Recently, the White House decided not to strengthen the ozone air quality standards, citing concern over the economic costs of meeting the higher standards. The media portrayed the decision as a victory for industry, but the victory will probably be short-lived as the standards will be revisited in 2013. The decision raises the broader issue that ordinarily, costs aren’t considered in setting the standards, but including the costs would improve policy.
Making Sense of Ozone
Nathan Richardson and Randall Lutter
September 19, 2011
On the Friday before Labor Day, the White House announced it would abandon its promised and controversial strengthening of Bush-era ozone air quality standards. Media reports describe this as a defeat for environmentalists and a victory for industry. But President Obama made the decision, at least ostensibly, not to pick sides but based on the predicted effect of the new regulation on the economy, noting “the importance of reducing regulatory burdens and regulatory uncertainty, particularly as our economy continues to recover.” In so justifying his decision he has taken an unprecedented (if legally unique) step, and perhaps shown the need for a reassessment of how air quality standards are set.
The White House had originally planned to strengthen the ground-level ozone standards, issued by the Bush administration, which environmental groups argued weren’t protective enough because the U.S. Environmental Protection Agency (EPA) had illegally ignored the advice of its scientists. These groups sued, but agreed to hold off after the new Obama administration promised to revisit the standards and adhere more closely to that advice. EPA issued a proposed revision for public comment in 2010 and recently submitted a final rule to Office of Management and Budget (OMB) review before the president pulled the plug. The environmental groups understandably cry bait-and-switch.
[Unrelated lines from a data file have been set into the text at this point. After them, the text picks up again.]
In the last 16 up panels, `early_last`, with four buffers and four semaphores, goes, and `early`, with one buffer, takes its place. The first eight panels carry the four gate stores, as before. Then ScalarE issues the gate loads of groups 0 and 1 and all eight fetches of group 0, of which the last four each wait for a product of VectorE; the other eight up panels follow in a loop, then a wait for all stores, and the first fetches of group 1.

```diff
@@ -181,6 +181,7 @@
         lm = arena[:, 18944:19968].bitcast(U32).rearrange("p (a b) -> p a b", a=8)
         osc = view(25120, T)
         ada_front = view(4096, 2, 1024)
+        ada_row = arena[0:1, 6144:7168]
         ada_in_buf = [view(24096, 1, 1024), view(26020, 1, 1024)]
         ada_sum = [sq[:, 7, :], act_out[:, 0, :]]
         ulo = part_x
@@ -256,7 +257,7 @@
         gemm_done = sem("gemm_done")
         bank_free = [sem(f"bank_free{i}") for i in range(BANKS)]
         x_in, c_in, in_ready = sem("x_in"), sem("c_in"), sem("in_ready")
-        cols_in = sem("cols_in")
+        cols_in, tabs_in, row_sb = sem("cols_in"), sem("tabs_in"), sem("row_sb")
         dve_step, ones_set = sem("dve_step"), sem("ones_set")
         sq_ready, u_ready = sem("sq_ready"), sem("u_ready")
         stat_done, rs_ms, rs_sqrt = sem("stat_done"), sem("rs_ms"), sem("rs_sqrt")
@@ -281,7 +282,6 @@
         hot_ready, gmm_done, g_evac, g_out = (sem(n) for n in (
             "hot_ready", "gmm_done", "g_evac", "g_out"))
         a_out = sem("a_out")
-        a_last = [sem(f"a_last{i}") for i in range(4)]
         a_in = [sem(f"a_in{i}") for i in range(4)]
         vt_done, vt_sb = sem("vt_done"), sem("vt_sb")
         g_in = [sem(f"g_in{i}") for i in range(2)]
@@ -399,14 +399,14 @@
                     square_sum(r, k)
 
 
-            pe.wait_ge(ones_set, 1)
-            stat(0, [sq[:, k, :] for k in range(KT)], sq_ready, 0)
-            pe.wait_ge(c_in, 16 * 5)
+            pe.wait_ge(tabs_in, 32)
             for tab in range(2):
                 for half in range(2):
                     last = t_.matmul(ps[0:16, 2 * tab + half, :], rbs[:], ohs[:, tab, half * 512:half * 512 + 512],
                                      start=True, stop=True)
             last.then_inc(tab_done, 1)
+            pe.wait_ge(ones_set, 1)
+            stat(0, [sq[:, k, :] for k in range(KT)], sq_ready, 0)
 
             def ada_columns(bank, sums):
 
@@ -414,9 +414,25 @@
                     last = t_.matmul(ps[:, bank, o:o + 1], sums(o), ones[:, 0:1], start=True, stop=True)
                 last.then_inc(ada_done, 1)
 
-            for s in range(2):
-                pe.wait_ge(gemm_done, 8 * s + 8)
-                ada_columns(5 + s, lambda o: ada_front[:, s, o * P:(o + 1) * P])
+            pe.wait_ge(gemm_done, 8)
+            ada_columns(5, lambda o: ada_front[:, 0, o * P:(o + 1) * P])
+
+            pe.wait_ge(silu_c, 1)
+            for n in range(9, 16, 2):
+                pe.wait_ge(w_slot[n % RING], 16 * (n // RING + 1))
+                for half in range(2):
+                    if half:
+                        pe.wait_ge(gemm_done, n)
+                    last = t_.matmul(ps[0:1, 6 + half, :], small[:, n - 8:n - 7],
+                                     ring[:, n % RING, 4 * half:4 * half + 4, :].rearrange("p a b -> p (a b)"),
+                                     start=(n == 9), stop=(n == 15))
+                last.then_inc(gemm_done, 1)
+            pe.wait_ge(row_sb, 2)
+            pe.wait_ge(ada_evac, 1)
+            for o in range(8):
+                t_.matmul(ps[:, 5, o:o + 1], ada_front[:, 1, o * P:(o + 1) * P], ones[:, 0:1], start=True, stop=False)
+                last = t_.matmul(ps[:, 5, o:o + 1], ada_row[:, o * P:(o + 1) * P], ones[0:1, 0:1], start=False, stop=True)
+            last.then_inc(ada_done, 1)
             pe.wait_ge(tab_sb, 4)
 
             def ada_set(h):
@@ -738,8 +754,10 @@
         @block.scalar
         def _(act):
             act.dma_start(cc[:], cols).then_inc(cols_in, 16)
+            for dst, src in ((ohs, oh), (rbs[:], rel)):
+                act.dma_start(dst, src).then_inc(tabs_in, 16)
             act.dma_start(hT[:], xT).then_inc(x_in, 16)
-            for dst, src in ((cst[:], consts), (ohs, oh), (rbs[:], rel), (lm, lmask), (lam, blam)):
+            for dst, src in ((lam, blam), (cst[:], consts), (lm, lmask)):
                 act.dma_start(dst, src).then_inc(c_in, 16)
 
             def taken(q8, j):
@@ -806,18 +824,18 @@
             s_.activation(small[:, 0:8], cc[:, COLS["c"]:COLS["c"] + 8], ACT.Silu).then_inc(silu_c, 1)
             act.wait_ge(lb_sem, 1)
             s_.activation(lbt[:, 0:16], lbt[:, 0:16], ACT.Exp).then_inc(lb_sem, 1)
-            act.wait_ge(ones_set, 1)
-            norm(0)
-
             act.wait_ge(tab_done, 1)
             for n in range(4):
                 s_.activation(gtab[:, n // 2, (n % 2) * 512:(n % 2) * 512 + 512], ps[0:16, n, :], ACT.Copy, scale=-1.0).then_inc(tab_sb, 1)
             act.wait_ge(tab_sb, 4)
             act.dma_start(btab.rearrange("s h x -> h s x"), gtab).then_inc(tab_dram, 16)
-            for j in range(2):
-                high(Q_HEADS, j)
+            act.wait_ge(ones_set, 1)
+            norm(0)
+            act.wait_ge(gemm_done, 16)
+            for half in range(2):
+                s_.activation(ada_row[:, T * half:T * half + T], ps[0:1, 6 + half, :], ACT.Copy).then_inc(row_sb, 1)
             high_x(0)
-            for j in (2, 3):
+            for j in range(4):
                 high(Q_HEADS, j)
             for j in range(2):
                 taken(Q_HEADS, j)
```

However, tightening of the standards is probably inevitable—for environmentalists, the president’s decision is not a loss but victory delayed. The Clean Air Act requires EPA to review air quality standards every five years, revising them based on the best available science. The 2008 Bush ozone standards belatedly revised the 1997 standards, but the aborted Obama revision was an unusual “off-cycle” review. EPA must still review the 2008 ozone standards by 2013.
Over the last 30 years, these revisions have consistently led to more stringent standards. One reason is the law itself—the Clean Air Act prohibits consideration of costs or even feasibility in setting the standards. This means that uncertainty and variability of health risks can be considered, but burden, cost, or technical feasibility cannot. Another reason is institutional—EPA’s clean air advisory committee plays a key role in shaping standards and includes expert researchers funded largely by the agency. Its makeup in 2013 will be similar to what it is today, so its future recommendations will likely also be similar.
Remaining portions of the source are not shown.